> **Stored data**:
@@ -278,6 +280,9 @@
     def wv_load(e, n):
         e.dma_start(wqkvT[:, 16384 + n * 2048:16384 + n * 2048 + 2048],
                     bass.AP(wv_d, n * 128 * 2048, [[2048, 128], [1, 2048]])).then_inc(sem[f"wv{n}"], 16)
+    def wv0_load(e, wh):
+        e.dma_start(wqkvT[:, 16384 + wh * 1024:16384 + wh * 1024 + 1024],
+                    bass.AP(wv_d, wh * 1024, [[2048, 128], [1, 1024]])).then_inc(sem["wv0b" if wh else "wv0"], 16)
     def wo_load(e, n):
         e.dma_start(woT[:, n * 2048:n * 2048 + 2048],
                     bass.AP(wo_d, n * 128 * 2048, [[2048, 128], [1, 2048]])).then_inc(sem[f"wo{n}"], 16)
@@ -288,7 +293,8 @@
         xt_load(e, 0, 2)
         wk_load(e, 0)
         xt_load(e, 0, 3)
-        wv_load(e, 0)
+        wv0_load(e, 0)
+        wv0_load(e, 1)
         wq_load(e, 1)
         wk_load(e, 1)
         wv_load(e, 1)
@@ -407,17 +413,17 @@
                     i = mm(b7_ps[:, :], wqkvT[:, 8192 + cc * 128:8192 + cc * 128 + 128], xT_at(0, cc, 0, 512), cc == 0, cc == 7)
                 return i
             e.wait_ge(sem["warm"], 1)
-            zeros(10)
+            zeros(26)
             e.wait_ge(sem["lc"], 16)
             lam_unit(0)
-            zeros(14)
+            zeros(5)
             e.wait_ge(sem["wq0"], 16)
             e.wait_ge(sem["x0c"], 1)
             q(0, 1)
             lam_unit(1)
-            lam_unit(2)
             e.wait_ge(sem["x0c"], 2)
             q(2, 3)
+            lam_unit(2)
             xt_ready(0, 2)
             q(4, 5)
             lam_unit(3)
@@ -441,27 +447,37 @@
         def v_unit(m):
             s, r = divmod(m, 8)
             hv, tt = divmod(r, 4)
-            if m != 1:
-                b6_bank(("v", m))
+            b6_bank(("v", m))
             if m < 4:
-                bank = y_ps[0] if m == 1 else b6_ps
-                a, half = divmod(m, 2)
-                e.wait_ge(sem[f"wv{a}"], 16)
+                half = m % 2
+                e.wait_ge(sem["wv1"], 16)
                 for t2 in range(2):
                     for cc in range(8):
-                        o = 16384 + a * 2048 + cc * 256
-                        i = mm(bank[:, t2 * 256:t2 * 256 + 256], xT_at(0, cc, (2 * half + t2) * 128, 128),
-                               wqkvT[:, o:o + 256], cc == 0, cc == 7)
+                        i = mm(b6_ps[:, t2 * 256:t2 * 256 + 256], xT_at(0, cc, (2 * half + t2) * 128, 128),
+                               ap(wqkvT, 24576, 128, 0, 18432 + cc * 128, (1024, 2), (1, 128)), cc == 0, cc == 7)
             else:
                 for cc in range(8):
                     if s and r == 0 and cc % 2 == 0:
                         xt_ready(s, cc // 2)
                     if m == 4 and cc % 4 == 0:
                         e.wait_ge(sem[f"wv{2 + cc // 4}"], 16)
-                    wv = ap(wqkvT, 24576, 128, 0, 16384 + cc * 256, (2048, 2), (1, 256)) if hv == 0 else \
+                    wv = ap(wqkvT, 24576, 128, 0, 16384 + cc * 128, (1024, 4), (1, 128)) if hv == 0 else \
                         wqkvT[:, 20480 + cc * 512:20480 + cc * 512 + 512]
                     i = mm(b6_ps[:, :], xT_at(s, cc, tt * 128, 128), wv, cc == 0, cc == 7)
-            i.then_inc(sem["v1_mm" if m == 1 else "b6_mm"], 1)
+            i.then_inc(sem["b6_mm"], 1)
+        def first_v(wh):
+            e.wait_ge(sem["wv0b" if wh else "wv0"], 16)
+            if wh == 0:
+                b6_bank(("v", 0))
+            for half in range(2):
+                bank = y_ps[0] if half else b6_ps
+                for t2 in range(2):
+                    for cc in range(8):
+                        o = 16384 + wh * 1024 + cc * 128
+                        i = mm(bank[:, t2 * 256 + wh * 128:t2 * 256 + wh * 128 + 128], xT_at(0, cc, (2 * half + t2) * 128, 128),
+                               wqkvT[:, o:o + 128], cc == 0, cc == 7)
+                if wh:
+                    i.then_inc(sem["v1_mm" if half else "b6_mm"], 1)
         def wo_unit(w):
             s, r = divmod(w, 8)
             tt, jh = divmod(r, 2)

> **PROBLEM DETAILS**:
Return all of the data exactly as it reads.

> **WRITTEN RESPONSE**:
@@ -278,6 +280,9 @@
     def wv_load(e, n):
         e.dma_start(wqkvT[:, 16384 + n * 2048:16384 + n * 2048 + 2048],
                     bass.AP(wv_d, n * 128 * 2048, [[2048, 128], [1, 2048]])).then_inc(sem[f"wv{n}"], 16)
+    def wv0_load(e, wh):
+        e.dma_start(wqkvT[:, 16384 + wh * 1024:16384 + wh * 1024 + 1024],
+                    bass.AP(wv_d, wh * 1024, [[2048, 128], [1, 1024]])).then_inc(sem["wv0b" if wh else "wv0"], 16)
     def wo_load(e, n):
         e.dma_start(woT[:, n * 2048:n * 2048 + 2048],
                     bass.AP(wo_d, n * 128 * 2048, [[2048, 128], [1, 2048]])).then_inc(sem[f"wo{n}"], 16)
@@ -288,7 +293,8 @@
         xt_load(e, 0, 2)
         wk_load(e, 0)
         xt_load(e, 0, 3)
-        wv_load(e, 0)
+        wv0_load(e, 0)
+        wv0_load(e, 1)
         wq_load(e, 1)
         wk_load(e, 1)
         wv_load(e, 1)
@@ -407,17 +413,17 @@
                     i = mm(b7_ps[:, :], wqkvT[:, 8192 + cc * 128:8192 + cc * 128 + 128], xT_at(0, cc, 0, 512), cc == 0, cc == 7)
                 return i
             e.wait_ge(sem["warm"], 1)
-            zeros(10)
+            zeros(26)
             e.wait_ge(sem["lc"], 16)
             lam_unit(0)
-            zeros(14)
+            zeros(5)
             e.wait_ge(sem["wq0"], 16)
             e.wait_ge(sem["x0c"], 1)
             q(0, 1)
             lam_unit(1)
-            lam_unit(2)
             e.wait_ge(sem["x0c"], 2)
             q(2, 3)
+            lam_unit(2)
             xt_ready(0, 2)
             q(4, 5)
             lam_unit(3)
@@ -441,27 +447,37 @@
         def v_unit(m):
             s, r = divmod(m, 8)
             hv, tt = divmod(r, 4)
-            if m != 1:
-                b6_bank(("v", m))
+            b6_bank(("v", m))
             if m < 4:
-                bank = y_ps[0] if m == 1 else b6_ps
-                a, half = divmod(m, 2)
-                e.wait_ge(sem[f"wv{a}"], 16)
+                half = m % 2
+                e.wait_ge(sem["wv1"], 16)
                 for t2 in range(2):
                     for cc in range(8):
-                        o = 16384 + a * 2048 + cc * 256
-                        i = mm(bank[:, t2 * 256:t2 * 256 + 256], xT_at(0, cc, (2 * half + t2) * 128, 128),
-                               wqkvT[:, o:o + 256], cc == 0, cc == 7)
+                        i = mm(b6_ps[:, t2 * 256:t2 * 256 + 256], xT_at(0, cc, (2 * half + t2) * 128, 128),
+                               ap(wqkvT, 24576, 128, 0, 18432 + cc * 128, (1024, 2), (1, 128)), cc == 0, cc == 7)
             else:
                 for cc in range(8):
                     if s and r == 0 and cc % 2 == 0:
                         xt_ready(s, cc // 2)
                     if m == 4 and cc % 4 == 0:
                         e.wait_ge(sem[f"wv{2 + cc // 4}"], 16)
-                    wv = ap(wqkvT, 24576, 128, 0, 16384 + cc * 256, (2048, 2), (1, 256)) if hv == 0 else \
+                    wv = ap(wqkvT, 24576, 128, 0, 16384 + cc * 128, (1024, 4), (1, 128)) if hv == 0 else \
                         wqkvT[:, 20480 + cc * 512:20480 + cc * 512 + 512]
                     i = mm(b6_ps[:, :], xT_at(s, cc, tt * 128, 128), wv, cc == 0, cc == 7)
-            i.then_inc(sem["v1_mm" if m == 1 else "b6_mm"], 1)
+            i.then_inc(sem["b6_mm"], 1)
+        def first_v(wh):
+            e.wait_ge(sem["wv0b" if wh else "wv0"], 16)
+            if wh == 0:
+                b6_bank(("v", 0))
+            for half in range(2):
+                bank = y_ps[0] if half else b6_ps
+                for t2 in range(2):
+                    for cc in range(8):
+                        o = 16384 + wh * 1024 + cc * 128
+                        i = mm(bank[:, t2 * 256 + wh * 128:t2 * 256 + wh * 128 + 128], xT_at(0, cc, (2 * half + t2) * 128, 128),
+                               wqkvT[:, o:o + 128], cc == 0, cc == 7)
+                if wh:
+                    i.then_inc(sem["v1_mm" if half else "b6_mm"], 1)
         def wo_unit(w):
             s, r = divmod(w, 8)
             tt, jh = divmod(r, 2)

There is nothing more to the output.